In 2011, the Pirates received 2.5 WAR and a 92 wRC+ out of their catchers, mostly because Ryan Doumit and Chris Snyder spent most of the summer on the DL. Pittsburgh declined the duo’s expensive options after the season, and today they brought in a new backstop via free agency, former Dodger Rod Barajas. The damage: one-year and $4 million with a club option for 2013 worth $3.5 million. It’s not often you see an option worth less than money than the guaranteed years, but I digress.

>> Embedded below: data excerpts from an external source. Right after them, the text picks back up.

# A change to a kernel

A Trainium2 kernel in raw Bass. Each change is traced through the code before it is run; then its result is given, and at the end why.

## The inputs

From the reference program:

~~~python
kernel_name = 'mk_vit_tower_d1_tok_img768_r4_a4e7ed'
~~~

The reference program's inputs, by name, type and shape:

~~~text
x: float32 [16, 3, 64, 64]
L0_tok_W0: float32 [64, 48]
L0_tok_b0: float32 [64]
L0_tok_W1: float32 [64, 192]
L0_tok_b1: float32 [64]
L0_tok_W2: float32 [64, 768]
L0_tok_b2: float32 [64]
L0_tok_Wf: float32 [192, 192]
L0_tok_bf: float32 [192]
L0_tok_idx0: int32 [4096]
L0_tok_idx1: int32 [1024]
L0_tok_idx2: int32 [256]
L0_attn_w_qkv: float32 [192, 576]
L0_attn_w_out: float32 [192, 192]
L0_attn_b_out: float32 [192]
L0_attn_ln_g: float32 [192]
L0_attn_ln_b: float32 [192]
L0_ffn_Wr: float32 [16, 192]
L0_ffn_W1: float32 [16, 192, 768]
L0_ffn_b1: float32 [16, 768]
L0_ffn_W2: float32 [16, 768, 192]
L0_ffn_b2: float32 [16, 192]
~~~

At 36 years old, Barajas is a known quantity. He’s managed to match or exceed a .307 wOBA in three of the last four years, though his on-base percentage hasn’t been able to crack .295 since 2007 – he’s had to make up for it by providing power, which is exactly what he’s done. Barajas is a Grade-A hacker that can punish mistakes, hitting at least 11 homers in his seven seasons with 300 or more plate appearances. He’s gone deep at least 16 times in each of the last three seasons, something accomplished by exactly one catcher in the long history of the Pirates franchise: Jim Pagliaroni in 1965, who hit 17.
Barajas does have some defensive value, at least in terms of things we can measure. He threw out 25% of attempted basestealers in 2011 and has a career success rate of 31%, both right around average. Our fielding values have him ranging from -4.0 runs to +2.2 runs over the last four seasons, so while he’s not an amazing defender, he’s at least an upgrade over the likes of Doumit, anyway.

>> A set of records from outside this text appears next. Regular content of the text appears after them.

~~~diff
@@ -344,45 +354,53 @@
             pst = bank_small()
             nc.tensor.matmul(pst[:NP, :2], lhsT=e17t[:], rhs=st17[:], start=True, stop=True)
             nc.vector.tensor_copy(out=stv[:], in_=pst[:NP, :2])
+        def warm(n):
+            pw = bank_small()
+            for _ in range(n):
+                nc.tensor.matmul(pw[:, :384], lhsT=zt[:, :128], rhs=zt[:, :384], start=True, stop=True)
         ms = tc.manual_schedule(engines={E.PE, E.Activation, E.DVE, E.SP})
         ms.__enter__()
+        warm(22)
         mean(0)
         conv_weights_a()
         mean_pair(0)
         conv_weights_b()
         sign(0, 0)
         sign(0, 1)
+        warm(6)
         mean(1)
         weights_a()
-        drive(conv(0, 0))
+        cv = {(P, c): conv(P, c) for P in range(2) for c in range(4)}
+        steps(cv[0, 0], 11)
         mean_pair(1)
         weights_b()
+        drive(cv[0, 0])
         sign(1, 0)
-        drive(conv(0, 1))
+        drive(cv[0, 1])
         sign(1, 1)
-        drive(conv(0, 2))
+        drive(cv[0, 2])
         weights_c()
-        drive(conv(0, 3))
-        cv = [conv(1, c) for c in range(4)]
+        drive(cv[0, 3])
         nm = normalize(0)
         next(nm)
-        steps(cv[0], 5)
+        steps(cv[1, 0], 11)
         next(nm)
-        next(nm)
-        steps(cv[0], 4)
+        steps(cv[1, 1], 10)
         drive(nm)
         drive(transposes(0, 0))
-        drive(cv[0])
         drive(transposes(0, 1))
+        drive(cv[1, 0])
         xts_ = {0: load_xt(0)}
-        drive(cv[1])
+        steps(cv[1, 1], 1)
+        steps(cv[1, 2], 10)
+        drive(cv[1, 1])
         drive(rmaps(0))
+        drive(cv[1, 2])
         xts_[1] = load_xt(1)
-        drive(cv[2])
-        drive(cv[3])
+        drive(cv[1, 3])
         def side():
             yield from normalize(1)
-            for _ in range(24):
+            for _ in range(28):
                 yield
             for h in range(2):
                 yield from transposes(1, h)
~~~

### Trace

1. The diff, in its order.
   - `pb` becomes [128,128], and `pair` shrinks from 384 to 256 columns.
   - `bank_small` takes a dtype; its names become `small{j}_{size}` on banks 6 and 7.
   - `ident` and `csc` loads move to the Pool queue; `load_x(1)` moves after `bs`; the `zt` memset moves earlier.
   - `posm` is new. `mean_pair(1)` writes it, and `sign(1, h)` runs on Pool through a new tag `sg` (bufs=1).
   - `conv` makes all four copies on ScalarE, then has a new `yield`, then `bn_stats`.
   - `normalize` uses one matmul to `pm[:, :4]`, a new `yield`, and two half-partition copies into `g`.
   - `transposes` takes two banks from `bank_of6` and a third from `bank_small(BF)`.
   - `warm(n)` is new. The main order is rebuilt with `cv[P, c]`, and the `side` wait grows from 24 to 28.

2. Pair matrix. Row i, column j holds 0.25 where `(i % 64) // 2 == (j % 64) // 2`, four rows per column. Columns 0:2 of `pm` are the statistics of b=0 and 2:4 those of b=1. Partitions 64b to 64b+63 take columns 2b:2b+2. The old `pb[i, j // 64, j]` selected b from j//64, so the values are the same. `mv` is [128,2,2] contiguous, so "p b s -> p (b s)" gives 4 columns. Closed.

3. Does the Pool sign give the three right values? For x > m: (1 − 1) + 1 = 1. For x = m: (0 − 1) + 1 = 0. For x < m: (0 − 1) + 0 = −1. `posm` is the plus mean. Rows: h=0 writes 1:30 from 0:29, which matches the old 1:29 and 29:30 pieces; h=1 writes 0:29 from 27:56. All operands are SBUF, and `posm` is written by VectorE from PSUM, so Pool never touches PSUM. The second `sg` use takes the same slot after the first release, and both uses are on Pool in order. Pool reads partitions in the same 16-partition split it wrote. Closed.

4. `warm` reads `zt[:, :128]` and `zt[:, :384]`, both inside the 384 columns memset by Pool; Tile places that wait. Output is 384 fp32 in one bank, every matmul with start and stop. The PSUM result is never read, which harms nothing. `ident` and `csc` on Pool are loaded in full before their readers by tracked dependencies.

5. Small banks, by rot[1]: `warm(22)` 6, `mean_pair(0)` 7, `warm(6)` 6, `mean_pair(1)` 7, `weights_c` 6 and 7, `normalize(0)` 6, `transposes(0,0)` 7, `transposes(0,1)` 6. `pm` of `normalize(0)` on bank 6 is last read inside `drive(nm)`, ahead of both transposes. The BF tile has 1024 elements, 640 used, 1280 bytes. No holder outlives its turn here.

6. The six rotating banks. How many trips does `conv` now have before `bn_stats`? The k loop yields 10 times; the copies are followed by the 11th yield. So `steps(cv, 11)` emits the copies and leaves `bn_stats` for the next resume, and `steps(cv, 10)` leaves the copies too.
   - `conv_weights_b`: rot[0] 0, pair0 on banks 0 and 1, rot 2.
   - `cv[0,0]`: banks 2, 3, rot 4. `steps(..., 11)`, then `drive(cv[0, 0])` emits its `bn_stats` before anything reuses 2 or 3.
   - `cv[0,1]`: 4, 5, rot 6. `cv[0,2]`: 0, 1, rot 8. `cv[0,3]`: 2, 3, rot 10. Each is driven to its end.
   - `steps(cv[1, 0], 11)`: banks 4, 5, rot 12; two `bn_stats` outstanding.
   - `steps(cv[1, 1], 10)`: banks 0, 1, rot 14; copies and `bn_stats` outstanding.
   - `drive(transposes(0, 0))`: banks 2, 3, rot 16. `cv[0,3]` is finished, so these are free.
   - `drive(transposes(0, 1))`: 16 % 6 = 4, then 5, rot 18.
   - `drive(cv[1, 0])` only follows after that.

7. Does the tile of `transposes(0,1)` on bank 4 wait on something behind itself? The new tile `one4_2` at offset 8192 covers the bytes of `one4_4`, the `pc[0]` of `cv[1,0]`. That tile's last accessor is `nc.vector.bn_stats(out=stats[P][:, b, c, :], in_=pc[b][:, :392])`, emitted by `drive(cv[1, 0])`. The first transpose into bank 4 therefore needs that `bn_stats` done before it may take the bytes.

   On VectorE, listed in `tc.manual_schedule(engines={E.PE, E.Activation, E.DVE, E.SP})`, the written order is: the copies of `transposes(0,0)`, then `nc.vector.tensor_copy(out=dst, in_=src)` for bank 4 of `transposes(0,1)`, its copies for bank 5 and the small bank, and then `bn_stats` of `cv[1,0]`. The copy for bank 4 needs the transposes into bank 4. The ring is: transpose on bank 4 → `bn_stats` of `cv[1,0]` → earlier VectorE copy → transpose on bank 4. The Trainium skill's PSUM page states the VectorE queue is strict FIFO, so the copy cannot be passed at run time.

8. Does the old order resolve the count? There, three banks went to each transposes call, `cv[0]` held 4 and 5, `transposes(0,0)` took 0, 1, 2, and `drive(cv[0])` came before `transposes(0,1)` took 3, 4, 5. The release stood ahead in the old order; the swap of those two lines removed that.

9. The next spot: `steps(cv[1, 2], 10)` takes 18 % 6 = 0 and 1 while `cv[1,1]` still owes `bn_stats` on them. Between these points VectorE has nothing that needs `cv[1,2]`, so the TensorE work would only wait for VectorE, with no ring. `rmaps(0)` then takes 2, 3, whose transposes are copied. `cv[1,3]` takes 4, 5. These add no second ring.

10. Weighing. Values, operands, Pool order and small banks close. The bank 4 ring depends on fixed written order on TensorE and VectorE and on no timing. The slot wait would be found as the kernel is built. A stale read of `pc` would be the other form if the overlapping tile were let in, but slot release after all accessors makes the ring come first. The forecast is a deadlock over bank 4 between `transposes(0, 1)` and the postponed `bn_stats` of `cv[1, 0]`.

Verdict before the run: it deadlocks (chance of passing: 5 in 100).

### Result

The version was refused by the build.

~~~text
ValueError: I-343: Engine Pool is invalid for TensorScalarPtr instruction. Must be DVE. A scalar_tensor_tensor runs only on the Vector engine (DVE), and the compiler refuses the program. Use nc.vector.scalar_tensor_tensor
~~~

At $4 million, Barajas is currently the highest paid player on the team’s roster. Joel Hanrahan has a shot at exceeding that through arbitration, but work done by our own Matt Swartz at MLB Trade Rumors forecasts a $3.9 million salary for the closer. The Bus are paying their new catcher to be worth just about one win, something Barajas should be able to do just by staying healthy and running into the occasional fastball. The move also allows them to be a little more patient with top catching prospect Tony Sanchez, the former fourth overall pick who had a rough go of it in Double-A this past season (.306 wOBA). It’s not a great value signing, but it’s hardly a disaster, and gives the Pirates some stability at a position where they’ve had a lot of turnover.

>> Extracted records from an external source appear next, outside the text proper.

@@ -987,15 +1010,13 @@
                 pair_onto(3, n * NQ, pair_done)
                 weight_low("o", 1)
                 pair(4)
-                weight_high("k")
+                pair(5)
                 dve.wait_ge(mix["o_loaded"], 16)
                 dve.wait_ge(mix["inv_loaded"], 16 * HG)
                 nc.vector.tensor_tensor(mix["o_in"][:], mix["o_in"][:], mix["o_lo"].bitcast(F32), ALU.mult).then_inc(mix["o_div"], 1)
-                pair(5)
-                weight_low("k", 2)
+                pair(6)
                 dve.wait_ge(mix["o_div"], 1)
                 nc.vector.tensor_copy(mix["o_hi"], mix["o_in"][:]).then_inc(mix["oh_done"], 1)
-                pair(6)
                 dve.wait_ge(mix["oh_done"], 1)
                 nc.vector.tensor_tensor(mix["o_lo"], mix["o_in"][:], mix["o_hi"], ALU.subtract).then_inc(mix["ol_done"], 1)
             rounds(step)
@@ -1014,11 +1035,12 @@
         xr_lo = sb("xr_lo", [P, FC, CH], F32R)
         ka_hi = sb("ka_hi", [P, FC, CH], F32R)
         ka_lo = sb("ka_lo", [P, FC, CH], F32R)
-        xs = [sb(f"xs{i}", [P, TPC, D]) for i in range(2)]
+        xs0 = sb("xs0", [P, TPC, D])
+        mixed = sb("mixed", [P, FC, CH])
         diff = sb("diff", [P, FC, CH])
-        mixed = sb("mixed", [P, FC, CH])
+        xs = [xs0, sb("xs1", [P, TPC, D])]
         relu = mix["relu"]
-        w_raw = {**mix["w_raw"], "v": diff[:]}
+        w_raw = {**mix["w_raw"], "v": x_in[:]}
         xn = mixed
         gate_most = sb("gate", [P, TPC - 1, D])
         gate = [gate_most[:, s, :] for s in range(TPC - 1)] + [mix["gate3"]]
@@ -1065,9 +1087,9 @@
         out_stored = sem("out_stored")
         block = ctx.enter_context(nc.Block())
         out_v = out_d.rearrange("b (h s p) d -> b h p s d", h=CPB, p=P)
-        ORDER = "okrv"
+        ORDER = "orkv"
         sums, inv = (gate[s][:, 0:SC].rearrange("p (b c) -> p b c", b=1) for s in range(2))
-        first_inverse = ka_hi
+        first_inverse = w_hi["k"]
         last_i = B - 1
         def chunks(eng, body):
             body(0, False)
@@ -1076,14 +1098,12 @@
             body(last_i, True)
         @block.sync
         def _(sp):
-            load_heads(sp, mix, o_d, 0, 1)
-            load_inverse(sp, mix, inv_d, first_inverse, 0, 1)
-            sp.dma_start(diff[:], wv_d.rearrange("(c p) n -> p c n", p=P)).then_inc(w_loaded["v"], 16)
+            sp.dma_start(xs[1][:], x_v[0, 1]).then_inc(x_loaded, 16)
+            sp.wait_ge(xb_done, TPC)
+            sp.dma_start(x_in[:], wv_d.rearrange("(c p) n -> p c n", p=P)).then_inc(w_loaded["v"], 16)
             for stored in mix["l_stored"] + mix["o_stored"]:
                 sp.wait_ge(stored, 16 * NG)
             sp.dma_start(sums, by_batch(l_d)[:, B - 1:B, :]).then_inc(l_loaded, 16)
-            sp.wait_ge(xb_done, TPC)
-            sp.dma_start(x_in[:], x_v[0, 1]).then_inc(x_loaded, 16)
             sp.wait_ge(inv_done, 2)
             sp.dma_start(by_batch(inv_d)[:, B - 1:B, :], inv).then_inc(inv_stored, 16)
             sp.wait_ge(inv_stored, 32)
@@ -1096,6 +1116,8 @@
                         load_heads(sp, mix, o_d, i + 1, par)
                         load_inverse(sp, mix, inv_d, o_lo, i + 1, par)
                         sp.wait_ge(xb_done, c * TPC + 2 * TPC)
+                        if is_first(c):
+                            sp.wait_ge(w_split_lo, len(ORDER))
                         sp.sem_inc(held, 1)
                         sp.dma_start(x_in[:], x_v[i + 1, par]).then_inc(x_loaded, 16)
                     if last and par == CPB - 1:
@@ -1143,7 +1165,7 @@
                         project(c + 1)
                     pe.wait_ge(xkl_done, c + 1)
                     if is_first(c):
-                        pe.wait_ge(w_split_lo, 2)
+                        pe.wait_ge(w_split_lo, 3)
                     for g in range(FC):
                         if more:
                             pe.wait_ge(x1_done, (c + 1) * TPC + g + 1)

So far this offseason, we’ve seen three flawed players in Barajas (lack of OBP), Juan Rivera (declining pop), and Chien-Ming Wang (shoulder problems) sign for a $4M base salary in 2012, essentially setting the market for mediocre role players. Willie Bloomquist got half that annual salary as part of a two-year pact.
The rising prices for filling out the bottom 20% of a team’s roster is showing that teams do place a value on below average but better than replacement level players. Like his fellow free agents to sign so far, Barajas isn’t a difference maker, but he provides some security against disaster, and teams are showing that they’re willing to invest in these kinds of insurance policies.